I’ve spent years just as addicted to this idealized notion of attraction, and of being attractive. Of being different, of High School bullies, of years of loneliness, self-inflicted AND sometimes involuntary, and all that and so forth, though I don’t have a hate for anyone, cause I’m a frigging adult and I no longer need anyone’s approval.
For a long time, I seemed to be always looking over my shoulder, wondering at what people thought of me, what they said about me, if they noticed me at all, shy that I’ve always been. Maybe a bit of the scars left over from High School, but whatever. I was very quiet, almost demure, insignificant, trying to fade into the background. To be the observer, not the observed.
At times oblivious to any part of me that could be considered anything but fat and ugly, and all those other left-over bits from those 10 years with my ex-husband, slowly rotting away on the inside as I discovered that his love of me had, alas, only run skin deep.
In fact faux beauty, I suppose, was all he desired. He liked the mask, the me he had created in his mind, and not the real me that hid inside my shell, not confident in its value.
I know something of beauty as well, I can’t deny it. I was the pretty baby, cherub-cheeked, long-lashed blue-eyed one who was told this so often as I grew up that I’d be dense not to at the very least be appreciative of this truth, regardless of my perspective at any given time. Means nothing though if all that gets chipped away via vice and vanity, believing the opinions of those who do not see your value.
However, I spent years thinking there was something wrong with me, and some more years so hyper-conscious that I sank into a depression of sadness and loneliness. Yet still out hunting the snark as if some mysterious ‘other’ was going to fix this broken ugly spirit that still clung to me.
And still, I thought I knew what I was supposed to want, supposed to need and that there was some male other to complete me out there, somewhere. That’s what I had been told. You know? Some live in master of my body that never, in truth, ever satisfied my mind, the cerebral sort that I am. One after the other, some in short stints, some longer, but never staying long enough again to wound me so deeply.
Even now, today, it has only really been maybe two years since I put down my mask, acknowledged the addiction I’d had to beauty and the importance I had placed in these intangible things I had desired for so long, until I realized that every single time I had got it I became bored with it.
And, these other men that admire that man’s action in Toronto, admire his killing spree, they identify with his anger and blame all women for all the lonely hours they spend, sneering at the happy couples, the beautiful people, hand in hand. There they are, denied this, and it’s all women’s fault.
Well, isn’t that convenient? Isn’t it nice and easy to just blame everyone else for your belief in something that is as artificial as a porn star!
If one’s a duck, why try to be the swan? Seems rather daft.
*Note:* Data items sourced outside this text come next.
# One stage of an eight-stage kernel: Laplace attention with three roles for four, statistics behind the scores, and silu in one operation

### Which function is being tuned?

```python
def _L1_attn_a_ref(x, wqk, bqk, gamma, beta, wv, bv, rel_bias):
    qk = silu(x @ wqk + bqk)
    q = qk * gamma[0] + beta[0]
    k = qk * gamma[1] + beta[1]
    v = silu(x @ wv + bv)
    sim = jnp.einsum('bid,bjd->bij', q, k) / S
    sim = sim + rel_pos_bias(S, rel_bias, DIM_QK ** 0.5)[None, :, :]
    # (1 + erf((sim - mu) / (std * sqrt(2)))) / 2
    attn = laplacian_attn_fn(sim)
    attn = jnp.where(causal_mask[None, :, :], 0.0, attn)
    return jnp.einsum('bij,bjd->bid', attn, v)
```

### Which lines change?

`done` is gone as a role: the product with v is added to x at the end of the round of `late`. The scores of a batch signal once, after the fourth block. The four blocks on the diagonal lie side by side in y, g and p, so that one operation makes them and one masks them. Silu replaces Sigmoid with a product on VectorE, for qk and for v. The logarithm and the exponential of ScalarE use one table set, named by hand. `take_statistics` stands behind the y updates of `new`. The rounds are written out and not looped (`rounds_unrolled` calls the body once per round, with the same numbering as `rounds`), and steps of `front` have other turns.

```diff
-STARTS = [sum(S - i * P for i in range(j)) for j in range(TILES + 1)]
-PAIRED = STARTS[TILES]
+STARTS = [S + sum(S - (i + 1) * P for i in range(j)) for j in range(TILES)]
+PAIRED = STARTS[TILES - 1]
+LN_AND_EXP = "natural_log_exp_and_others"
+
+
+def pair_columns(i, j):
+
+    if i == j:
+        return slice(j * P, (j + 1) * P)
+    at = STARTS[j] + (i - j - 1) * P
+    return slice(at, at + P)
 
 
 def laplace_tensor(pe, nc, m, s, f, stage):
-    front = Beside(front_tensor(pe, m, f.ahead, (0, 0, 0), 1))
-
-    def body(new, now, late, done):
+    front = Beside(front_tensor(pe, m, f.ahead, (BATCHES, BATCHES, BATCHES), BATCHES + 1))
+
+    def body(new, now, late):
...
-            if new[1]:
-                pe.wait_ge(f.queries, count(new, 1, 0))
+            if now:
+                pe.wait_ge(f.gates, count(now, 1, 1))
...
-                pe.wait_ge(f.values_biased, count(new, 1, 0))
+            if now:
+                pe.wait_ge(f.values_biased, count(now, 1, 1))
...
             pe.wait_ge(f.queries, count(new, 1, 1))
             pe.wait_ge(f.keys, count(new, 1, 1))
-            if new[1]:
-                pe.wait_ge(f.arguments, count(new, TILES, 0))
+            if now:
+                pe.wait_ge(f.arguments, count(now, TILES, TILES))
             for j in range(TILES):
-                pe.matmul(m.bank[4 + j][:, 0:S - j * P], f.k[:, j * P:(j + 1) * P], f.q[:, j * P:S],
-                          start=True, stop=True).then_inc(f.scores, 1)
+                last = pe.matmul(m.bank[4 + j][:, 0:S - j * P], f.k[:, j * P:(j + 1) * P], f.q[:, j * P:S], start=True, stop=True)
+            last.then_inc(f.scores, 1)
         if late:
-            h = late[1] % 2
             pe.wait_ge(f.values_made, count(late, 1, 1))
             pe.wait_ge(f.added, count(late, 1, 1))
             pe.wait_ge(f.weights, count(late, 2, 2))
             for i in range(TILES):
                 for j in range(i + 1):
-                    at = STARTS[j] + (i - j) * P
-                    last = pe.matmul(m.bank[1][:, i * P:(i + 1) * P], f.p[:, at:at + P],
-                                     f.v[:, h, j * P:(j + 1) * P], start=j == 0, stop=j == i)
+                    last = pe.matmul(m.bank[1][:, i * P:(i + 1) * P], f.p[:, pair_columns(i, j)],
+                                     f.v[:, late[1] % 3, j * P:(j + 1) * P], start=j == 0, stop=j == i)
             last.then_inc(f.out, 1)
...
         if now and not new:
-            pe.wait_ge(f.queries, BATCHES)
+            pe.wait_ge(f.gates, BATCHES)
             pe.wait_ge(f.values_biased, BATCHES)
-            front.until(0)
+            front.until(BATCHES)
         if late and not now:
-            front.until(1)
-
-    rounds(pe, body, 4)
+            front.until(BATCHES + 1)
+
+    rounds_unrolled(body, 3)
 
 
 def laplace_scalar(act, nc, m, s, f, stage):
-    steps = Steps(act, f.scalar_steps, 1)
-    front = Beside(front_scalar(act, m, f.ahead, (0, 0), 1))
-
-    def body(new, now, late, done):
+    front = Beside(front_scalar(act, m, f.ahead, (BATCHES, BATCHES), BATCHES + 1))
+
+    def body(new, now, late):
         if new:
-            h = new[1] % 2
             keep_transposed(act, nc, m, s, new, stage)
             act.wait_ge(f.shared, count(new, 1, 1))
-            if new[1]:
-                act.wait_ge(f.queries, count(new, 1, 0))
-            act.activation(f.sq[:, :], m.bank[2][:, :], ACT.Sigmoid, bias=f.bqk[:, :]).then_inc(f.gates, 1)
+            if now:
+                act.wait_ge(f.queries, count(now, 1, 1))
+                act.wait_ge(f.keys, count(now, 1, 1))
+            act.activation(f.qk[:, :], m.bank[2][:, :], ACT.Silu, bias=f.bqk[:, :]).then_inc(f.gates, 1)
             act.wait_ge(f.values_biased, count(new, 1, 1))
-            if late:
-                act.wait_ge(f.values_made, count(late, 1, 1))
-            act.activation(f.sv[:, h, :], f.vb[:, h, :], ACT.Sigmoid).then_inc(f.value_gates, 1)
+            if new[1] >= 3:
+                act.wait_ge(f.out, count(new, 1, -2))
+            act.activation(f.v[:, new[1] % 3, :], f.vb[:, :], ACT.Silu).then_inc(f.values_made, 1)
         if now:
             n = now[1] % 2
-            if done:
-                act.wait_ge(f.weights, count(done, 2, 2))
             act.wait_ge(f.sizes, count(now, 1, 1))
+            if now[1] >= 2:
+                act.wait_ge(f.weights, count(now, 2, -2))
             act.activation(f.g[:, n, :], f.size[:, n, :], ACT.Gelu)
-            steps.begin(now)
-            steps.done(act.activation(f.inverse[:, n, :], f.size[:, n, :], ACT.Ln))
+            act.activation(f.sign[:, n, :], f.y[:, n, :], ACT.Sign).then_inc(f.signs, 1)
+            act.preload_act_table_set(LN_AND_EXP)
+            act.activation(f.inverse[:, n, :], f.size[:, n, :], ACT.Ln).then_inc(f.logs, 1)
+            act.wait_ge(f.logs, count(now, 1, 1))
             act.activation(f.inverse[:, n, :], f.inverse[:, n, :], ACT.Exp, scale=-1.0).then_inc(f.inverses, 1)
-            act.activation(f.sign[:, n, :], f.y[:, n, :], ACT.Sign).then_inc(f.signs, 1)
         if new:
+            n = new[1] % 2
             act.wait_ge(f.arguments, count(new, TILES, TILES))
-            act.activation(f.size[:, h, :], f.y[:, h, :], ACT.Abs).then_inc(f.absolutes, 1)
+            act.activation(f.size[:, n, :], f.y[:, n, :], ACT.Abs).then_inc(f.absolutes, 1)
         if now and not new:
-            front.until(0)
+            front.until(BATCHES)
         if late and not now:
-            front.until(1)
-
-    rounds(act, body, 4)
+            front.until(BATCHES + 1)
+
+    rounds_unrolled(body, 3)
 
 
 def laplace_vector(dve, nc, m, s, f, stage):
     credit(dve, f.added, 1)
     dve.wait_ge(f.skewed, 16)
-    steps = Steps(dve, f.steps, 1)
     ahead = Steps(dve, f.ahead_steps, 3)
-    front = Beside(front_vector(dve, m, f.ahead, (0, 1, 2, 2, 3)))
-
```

Because there are those of us who have never fit within those tightly controlled standards and we don’t go on killing sprees. Never felt at home in the skin we were supposed to want to inhabit, flawless, curvy this way and not that way, the colouring, the size, the shape of it, modified from one decade to the next to taste, but always a standard model. Yet, some never fit, never could, never would, never maybe even wanted to. Who cares?
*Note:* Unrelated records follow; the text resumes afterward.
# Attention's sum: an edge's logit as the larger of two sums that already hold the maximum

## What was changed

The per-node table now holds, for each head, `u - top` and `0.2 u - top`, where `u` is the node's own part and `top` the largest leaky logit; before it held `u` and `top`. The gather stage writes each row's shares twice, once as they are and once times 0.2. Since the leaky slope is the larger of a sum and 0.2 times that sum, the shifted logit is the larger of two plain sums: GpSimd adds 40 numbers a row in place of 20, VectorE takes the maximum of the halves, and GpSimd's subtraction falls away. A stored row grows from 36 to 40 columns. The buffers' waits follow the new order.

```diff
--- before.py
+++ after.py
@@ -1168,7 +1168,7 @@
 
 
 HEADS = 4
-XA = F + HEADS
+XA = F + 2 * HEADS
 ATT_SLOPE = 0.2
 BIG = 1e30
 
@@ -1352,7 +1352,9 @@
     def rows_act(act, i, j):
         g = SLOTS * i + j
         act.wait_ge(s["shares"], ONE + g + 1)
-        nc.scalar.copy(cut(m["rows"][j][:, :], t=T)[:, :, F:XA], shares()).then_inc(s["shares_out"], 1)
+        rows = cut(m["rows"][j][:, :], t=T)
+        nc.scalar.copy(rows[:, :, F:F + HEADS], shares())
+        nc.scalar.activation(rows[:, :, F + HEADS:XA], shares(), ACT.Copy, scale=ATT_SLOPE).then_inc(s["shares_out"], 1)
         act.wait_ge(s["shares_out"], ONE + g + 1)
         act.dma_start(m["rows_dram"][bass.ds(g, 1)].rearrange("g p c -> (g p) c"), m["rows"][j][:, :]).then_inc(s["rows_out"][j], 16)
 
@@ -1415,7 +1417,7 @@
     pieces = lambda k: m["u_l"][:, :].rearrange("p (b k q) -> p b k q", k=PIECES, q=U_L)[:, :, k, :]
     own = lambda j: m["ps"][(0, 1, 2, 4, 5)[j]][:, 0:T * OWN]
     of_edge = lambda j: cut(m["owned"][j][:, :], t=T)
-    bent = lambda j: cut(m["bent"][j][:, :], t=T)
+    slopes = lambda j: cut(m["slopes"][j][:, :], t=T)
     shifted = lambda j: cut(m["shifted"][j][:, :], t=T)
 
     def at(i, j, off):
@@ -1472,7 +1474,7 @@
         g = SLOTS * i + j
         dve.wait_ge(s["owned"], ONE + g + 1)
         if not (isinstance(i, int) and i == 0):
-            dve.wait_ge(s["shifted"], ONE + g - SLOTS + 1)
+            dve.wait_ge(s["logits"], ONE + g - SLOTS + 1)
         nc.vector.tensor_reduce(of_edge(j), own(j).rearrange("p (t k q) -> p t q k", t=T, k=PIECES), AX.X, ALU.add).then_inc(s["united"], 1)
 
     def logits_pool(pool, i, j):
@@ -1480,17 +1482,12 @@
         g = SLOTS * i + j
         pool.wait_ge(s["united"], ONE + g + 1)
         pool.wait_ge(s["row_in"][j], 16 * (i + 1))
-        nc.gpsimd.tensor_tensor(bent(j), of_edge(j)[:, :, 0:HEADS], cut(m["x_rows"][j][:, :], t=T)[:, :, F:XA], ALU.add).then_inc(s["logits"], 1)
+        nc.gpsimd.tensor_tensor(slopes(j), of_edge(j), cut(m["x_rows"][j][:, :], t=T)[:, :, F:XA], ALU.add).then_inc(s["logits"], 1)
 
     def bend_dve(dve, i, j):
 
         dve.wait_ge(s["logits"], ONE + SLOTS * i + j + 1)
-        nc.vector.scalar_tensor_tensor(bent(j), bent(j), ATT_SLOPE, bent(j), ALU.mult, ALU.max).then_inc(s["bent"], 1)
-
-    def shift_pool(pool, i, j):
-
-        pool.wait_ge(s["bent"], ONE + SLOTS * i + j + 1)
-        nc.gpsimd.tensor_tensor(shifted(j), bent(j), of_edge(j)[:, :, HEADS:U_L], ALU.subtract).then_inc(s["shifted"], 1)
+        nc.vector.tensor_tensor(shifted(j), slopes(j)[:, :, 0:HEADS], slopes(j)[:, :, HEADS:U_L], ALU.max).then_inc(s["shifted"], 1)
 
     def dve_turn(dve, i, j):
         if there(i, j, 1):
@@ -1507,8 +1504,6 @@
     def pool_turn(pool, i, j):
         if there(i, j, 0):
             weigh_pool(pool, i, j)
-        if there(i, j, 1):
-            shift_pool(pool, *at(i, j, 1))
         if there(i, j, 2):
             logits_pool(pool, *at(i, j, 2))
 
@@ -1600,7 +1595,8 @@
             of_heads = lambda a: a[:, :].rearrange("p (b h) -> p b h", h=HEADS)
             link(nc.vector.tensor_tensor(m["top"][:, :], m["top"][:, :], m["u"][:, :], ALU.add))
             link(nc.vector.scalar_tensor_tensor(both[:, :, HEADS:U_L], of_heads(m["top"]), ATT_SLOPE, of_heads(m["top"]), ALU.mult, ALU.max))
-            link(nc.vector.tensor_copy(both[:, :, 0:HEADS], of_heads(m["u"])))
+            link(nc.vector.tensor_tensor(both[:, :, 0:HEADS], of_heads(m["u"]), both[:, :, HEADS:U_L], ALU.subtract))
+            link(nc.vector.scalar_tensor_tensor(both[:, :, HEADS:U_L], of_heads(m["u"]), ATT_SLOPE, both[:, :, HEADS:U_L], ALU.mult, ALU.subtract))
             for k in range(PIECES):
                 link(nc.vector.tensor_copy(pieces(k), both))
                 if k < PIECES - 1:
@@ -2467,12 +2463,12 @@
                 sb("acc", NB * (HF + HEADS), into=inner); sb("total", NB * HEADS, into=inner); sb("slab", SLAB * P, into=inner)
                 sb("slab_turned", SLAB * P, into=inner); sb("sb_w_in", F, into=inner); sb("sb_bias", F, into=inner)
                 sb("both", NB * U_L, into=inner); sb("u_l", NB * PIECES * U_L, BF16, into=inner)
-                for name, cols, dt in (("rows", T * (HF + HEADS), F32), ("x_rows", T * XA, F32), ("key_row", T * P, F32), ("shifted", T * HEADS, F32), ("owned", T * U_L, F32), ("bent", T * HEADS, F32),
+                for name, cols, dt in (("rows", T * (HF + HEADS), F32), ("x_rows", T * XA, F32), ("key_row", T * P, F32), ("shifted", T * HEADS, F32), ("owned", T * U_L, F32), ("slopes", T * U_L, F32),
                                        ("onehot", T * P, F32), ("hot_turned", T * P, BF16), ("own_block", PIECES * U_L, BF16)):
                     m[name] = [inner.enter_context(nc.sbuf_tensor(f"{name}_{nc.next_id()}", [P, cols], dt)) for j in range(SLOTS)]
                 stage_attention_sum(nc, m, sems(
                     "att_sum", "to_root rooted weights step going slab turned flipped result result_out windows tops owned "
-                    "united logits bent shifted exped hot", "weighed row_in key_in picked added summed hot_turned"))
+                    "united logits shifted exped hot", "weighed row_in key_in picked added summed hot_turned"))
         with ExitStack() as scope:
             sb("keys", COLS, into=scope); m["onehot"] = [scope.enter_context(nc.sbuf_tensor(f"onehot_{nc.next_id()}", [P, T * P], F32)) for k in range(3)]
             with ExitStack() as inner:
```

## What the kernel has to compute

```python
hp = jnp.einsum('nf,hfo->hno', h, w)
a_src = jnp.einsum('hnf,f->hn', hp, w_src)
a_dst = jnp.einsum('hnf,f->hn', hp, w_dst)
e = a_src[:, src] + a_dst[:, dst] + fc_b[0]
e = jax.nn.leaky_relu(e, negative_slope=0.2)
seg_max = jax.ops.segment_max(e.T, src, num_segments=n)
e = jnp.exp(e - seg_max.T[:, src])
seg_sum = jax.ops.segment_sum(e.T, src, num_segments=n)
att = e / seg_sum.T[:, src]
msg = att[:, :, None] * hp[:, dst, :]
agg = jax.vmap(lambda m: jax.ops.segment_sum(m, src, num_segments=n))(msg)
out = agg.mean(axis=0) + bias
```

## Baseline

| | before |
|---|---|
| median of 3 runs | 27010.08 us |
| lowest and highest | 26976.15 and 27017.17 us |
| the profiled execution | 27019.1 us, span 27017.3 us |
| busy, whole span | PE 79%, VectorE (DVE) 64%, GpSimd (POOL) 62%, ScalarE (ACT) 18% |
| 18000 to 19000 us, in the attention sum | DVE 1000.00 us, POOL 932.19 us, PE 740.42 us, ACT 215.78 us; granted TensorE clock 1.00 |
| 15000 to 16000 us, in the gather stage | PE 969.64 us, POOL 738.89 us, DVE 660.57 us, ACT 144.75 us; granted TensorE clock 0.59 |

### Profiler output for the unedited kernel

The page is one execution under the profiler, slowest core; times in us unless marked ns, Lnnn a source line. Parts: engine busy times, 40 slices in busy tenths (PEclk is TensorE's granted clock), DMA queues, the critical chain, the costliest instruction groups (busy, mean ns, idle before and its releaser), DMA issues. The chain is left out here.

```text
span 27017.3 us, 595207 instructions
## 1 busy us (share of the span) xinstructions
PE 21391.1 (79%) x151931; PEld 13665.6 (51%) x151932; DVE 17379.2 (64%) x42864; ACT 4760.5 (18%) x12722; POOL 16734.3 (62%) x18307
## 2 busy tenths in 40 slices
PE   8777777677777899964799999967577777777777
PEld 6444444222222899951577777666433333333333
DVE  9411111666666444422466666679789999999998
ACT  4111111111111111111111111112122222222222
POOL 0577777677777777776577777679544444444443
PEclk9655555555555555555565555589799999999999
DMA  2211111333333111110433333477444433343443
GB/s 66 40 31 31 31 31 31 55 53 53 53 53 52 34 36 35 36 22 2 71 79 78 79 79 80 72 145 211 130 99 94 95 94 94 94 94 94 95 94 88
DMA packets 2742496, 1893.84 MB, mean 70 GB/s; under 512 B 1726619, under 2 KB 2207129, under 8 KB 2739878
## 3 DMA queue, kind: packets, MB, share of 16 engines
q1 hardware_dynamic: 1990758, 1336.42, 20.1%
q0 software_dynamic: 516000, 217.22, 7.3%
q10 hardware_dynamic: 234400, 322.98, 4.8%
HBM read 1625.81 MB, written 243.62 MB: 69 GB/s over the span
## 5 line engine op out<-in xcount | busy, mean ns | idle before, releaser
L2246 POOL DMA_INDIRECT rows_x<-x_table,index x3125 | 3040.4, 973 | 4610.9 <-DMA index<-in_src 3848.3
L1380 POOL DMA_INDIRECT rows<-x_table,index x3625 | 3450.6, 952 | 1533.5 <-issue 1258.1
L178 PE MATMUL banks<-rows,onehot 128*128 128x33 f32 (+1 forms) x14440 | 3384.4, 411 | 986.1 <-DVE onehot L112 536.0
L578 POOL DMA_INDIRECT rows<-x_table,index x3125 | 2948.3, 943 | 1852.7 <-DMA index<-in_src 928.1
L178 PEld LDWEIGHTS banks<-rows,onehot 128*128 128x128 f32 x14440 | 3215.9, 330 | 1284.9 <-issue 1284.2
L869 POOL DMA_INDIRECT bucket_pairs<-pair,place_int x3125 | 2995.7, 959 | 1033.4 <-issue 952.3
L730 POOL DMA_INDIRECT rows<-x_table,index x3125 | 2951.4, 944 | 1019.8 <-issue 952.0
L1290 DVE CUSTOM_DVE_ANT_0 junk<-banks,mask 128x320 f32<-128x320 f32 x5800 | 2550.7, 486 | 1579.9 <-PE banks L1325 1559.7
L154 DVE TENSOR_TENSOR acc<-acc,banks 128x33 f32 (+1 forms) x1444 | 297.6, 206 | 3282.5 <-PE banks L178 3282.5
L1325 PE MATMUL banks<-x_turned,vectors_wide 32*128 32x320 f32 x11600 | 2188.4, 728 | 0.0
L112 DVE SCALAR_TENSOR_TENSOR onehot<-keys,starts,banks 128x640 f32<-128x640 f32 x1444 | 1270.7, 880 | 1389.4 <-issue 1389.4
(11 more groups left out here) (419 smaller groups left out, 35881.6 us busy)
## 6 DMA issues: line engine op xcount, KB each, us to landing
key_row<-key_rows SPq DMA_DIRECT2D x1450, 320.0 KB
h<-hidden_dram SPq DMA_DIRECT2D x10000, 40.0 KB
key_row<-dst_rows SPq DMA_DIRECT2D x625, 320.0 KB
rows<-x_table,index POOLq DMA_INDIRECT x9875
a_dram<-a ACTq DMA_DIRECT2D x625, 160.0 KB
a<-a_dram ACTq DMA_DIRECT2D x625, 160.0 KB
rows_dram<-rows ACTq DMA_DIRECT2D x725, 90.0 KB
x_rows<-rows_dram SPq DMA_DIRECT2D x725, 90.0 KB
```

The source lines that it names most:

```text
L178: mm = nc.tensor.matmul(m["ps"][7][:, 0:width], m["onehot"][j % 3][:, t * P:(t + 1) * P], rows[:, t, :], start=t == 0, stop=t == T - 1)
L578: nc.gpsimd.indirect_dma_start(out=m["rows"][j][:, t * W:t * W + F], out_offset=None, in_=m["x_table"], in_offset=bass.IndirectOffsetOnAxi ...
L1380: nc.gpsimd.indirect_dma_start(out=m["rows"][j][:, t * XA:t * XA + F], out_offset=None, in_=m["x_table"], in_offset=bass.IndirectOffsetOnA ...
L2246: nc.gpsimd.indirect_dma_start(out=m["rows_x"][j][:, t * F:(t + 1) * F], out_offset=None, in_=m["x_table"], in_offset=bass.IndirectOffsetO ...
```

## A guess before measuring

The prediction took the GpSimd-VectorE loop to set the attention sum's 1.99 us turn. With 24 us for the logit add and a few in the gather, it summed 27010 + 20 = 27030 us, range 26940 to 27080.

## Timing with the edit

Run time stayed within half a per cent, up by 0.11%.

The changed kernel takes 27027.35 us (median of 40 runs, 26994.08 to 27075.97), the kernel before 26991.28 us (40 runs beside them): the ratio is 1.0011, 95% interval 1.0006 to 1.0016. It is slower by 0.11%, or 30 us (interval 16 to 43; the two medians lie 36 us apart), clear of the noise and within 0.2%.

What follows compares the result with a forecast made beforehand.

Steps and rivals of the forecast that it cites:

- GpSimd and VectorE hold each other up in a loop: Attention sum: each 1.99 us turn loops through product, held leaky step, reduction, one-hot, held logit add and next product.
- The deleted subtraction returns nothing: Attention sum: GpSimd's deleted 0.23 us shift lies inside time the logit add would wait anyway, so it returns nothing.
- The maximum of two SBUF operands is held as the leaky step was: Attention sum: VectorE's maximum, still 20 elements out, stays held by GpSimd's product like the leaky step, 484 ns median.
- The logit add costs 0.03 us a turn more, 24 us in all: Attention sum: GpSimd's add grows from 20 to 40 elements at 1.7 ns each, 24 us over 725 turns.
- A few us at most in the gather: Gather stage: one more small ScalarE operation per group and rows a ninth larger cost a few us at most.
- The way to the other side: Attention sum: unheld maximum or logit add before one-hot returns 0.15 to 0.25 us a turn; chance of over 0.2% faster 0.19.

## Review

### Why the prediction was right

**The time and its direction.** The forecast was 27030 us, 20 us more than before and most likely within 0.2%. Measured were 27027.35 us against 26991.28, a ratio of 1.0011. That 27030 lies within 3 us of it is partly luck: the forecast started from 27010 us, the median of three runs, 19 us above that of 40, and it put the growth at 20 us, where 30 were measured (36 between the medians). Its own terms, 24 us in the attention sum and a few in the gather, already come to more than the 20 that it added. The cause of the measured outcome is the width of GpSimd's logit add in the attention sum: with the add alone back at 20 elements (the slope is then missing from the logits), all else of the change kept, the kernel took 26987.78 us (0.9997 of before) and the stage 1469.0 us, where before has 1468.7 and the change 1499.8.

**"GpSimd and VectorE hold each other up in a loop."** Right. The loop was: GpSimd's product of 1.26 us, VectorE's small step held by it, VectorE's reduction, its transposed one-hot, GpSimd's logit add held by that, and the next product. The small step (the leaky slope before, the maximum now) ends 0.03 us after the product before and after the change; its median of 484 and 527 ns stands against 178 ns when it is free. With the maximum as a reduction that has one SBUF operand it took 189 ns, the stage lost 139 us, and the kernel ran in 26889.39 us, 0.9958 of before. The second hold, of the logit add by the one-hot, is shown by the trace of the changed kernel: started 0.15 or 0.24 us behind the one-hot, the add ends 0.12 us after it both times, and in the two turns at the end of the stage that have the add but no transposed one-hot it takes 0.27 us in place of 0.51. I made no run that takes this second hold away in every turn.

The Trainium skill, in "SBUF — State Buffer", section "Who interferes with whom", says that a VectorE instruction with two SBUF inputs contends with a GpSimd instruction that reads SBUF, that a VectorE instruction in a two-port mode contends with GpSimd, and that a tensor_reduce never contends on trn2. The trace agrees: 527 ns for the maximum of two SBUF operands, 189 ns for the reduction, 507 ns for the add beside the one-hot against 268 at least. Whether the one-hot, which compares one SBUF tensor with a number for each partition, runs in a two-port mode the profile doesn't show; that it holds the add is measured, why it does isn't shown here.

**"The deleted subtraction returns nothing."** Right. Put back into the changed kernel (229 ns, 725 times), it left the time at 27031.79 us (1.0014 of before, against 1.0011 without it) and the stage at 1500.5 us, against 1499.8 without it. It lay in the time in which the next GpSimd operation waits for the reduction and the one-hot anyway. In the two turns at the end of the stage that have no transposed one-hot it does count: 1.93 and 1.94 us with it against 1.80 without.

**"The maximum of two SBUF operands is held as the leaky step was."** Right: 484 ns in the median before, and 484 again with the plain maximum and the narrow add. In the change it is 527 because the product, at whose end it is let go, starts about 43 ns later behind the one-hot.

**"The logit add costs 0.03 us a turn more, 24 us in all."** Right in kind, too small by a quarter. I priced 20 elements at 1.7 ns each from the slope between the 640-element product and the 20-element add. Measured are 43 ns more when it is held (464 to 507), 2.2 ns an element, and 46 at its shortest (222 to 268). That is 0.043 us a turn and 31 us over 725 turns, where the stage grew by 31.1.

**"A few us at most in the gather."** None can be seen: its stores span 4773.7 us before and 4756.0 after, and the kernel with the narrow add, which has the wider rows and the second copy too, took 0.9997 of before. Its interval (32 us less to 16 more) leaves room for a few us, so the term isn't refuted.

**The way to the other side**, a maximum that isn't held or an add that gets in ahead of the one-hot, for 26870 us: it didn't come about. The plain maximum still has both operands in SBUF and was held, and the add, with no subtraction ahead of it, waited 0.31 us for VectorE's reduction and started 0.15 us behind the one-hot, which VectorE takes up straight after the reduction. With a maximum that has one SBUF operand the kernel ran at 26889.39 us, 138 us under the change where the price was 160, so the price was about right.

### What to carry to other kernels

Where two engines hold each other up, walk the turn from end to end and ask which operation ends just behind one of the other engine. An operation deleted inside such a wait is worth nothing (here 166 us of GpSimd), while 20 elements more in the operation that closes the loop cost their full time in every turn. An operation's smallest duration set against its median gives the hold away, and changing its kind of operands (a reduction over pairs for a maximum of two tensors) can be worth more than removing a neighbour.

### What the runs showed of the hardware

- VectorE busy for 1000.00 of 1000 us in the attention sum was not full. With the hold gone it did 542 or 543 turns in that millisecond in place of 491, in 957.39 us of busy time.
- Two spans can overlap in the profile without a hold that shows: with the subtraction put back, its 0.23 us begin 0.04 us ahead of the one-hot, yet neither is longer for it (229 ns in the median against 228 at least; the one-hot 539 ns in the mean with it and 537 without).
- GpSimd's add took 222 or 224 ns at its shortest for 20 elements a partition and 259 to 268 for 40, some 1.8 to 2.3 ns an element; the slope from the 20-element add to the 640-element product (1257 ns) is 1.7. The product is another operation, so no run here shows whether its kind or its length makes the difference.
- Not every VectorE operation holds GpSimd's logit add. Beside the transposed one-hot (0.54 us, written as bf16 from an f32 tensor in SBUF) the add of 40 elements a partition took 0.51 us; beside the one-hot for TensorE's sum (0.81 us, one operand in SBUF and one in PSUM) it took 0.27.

What you decide to concentrate on, you will get more of.
Give out hate like it’s mana from heaven? Well, you had better expect a good and big helping back at ya.
So when I look in the mirror, I don’t see what others see, saw, I just saw me, and always there was someone, some model in my own mind’s eye that I never lived up to. All I saw were the flaws, never my face and its truths. I’m no different. We are all unique. All the walking wounded, in our own way, can’t avoid it once you get to a certain age.
Because, in fact, those men who believe themselves to be involuntarily celibate are remaining in the child-mind state, allowing for the definition hashed out in High School to be the be-all-and-end-all. At some point, we are supposed to grow beyond our childish notions of what we think we deserve and recognize what we actually have is of far more value to us.
For those artificial facades hide the monsters that lie within our childish notions, eventually becoming the weakness that destroys, languishing in the collective basements, joystick in hand, of our parents, and never emotionally moving out of that mindstate. An addiction to the vulgar nakedness of some idealized icon of feminity, harbouring a diseased mind concentrated solely on what they are not.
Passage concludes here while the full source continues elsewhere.